A single loading direction for fatigue life prediction and testing of handlebars for off-road bicycles

Components for off-road bicycles including handlebars continue to be recalled with regularity because of problems with structural failure as a result of high cycle fatigue in the off-road environment. The objectives of this study were to 1) devise a method for determining the point on the handlebar cross section that experiences the maximum cumulative damage when the handlebar is subjected to loads applied by the rider’s hands that vary randomly in both magnitude and direction, 2) use this method with an existing database of handlebar loads (DeLorenzo and Hull, J Biomech Eng, 1999) to determine a single loading direction to be used in design and testing of the handlebar, and 3) determine the sensitivity of the point of maximum cumulative damage to structural and material properties of the handlebar. The load database was generated by seven subjects who rode a rough downhill course in the standing posture and provided a total of 28 trials for analysis.
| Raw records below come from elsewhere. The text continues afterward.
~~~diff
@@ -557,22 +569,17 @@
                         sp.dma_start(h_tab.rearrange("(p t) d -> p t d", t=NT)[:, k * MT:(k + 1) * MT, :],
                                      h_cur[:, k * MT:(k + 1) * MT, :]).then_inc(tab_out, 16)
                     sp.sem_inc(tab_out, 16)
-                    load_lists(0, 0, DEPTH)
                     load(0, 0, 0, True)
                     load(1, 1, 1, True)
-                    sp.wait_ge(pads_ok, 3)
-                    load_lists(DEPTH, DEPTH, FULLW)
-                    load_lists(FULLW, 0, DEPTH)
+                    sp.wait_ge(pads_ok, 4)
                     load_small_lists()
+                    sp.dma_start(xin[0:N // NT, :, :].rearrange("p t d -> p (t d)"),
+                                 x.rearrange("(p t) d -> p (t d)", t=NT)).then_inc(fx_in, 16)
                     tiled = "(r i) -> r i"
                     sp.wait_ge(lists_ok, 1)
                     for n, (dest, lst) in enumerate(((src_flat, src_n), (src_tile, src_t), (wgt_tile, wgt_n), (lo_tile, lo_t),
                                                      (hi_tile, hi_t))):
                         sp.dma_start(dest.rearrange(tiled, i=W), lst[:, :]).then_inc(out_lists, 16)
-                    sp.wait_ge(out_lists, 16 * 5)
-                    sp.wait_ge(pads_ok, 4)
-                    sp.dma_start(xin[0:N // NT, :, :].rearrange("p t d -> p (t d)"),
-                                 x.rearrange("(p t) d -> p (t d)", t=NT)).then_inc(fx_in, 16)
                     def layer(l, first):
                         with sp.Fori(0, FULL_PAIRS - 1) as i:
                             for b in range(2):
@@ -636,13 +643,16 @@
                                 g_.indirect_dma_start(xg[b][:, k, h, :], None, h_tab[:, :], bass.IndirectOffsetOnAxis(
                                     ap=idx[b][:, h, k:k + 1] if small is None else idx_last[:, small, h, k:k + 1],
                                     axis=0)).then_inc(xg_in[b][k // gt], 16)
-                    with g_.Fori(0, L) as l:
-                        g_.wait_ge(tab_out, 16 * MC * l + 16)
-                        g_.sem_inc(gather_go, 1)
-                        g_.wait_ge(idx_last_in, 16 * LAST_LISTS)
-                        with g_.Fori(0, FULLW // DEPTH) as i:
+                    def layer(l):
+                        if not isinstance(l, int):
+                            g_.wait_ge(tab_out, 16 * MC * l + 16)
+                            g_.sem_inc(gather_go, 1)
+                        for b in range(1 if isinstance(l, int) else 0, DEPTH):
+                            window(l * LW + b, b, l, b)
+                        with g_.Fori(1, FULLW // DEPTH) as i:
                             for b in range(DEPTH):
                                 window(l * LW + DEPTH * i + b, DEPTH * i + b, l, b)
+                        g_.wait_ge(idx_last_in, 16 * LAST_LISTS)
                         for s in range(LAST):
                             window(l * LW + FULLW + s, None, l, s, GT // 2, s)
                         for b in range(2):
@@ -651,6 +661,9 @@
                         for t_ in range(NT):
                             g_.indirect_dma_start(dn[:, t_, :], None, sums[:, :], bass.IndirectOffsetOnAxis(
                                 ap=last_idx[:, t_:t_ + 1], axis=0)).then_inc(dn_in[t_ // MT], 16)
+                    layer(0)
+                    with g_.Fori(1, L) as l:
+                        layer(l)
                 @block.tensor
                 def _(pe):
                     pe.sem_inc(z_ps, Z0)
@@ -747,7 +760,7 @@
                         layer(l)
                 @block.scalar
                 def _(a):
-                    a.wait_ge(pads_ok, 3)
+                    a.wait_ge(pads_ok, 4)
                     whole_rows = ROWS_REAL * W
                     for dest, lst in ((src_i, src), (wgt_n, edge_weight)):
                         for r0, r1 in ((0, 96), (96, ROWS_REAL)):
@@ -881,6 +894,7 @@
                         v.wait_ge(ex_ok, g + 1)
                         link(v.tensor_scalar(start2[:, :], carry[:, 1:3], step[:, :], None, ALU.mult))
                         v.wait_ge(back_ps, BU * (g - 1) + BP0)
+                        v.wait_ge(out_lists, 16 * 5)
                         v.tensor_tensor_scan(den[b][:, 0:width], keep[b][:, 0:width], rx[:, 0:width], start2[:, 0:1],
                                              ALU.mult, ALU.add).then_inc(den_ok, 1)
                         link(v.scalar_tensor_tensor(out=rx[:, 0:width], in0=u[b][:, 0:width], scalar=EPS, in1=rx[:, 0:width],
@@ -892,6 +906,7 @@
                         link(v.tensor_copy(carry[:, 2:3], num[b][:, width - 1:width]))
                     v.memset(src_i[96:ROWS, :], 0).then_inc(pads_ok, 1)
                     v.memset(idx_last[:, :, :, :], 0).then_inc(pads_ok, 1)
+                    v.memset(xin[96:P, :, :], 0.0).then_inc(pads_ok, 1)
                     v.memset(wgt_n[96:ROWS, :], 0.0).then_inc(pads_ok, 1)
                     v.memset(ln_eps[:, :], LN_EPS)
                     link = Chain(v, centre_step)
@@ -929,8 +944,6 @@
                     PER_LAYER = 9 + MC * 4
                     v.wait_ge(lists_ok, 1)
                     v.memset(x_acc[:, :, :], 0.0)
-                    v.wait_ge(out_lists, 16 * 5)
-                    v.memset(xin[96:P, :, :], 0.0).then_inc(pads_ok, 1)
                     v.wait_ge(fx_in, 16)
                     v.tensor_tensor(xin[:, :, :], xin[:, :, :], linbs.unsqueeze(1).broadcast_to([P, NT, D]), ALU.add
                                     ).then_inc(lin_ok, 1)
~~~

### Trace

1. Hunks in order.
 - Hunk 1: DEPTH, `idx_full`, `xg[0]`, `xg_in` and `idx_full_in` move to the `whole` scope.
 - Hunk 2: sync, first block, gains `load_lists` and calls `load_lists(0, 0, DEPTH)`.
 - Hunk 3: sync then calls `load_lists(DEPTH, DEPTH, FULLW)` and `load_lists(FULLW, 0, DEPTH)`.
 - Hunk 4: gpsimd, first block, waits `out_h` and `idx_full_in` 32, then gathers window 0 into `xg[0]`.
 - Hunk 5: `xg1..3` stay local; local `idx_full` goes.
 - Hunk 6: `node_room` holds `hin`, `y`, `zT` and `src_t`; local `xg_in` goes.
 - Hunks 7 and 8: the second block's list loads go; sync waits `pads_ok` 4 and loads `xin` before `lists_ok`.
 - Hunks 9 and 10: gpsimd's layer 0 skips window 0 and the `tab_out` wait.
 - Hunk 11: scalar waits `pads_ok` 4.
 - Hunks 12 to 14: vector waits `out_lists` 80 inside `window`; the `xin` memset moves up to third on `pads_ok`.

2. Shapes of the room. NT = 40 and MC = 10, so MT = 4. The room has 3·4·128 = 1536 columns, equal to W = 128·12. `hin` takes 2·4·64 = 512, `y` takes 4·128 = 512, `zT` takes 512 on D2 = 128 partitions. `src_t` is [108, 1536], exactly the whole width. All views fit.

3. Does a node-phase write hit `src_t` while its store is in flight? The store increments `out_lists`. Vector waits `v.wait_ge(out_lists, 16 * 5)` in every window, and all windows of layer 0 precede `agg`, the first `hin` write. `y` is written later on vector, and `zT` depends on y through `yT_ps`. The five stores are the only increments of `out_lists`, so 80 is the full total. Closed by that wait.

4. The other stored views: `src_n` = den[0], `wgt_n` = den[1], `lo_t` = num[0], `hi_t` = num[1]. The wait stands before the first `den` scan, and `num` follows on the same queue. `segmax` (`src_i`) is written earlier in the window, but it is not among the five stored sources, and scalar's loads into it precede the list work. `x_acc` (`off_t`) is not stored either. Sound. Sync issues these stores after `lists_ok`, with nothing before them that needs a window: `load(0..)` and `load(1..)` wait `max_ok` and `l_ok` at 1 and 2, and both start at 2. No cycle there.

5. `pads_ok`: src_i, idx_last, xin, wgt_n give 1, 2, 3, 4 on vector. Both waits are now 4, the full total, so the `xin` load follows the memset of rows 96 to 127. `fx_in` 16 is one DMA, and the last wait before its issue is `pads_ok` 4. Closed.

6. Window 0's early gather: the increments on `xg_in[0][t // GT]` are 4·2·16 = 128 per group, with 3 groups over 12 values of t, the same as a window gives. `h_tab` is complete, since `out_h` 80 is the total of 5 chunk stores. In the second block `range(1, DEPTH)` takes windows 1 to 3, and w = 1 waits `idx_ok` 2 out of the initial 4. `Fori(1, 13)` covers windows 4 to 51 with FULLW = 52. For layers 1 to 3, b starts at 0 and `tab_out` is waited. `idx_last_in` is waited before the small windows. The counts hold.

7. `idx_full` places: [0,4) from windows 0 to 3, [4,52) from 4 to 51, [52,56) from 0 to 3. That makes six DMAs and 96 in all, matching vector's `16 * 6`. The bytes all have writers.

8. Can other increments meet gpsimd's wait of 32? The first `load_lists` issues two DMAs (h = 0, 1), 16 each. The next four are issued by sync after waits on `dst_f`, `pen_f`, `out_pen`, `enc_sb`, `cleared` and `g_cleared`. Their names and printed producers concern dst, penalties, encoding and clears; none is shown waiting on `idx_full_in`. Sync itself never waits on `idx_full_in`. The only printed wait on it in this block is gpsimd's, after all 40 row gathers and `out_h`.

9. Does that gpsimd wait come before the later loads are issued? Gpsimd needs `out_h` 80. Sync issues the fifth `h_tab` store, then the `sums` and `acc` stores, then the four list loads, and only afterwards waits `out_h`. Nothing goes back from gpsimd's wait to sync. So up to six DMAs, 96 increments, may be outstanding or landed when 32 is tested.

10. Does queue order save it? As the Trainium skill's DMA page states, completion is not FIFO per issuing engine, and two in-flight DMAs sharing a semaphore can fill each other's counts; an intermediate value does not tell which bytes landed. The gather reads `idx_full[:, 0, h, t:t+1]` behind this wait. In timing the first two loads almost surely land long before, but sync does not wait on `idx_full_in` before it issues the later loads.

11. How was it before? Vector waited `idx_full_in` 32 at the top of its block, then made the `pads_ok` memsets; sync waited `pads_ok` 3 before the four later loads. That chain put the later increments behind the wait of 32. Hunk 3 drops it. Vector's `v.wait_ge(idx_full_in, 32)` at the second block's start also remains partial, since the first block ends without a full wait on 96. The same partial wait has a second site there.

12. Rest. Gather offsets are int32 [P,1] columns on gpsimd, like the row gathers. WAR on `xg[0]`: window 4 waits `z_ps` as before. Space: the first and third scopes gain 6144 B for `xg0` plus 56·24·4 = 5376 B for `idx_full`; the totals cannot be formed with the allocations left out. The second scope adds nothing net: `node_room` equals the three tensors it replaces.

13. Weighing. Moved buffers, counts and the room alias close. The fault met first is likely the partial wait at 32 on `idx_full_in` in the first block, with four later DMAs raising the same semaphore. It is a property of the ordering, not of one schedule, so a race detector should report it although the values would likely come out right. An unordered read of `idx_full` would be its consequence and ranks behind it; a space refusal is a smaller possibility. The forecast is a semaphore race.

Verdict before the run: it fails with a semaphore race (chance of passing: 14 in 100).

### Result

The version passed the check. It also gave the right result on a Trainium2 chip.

For each of the 28 trials, the stress histories at 1-degree increments around the handlebar circumference were determined. The cumulative damage at each of the 360 points for each of the 28 trials was computed using rainflow counting in conjunction with Walker’s equation to represent the S-N diagram for the handlebar material. The maximum cumulative damage varied by more than six orders of magnitude between trials and the location of the point of maximum damage ranged from 110° to 343° (angle measured from horizontal axis pointing forward with positive counterclockwise rotation viewed from the right side of the bicycle). The median location was 142°. To create a tensile stress in bending at 142°, a load would have to be applied at 322° (322° = 142°+180°). Thus, 322° was found to be the single loading direction representative of the variable-direction load database. This direction did not change for a handlebar with different structural and material properties and coincided approximately with a vector drawn along the line of the arms of the rider. This loading direction can be used in conjunction with information on the effects of assembly of the handlebar with a stem to analytically predict the high cycle fatigue life of a particular stem/handlebar assembly. Furthermore, this loading direction can also be used to experimentally determine the expected in-service fatigue life of a particular stem/handlebar assembly.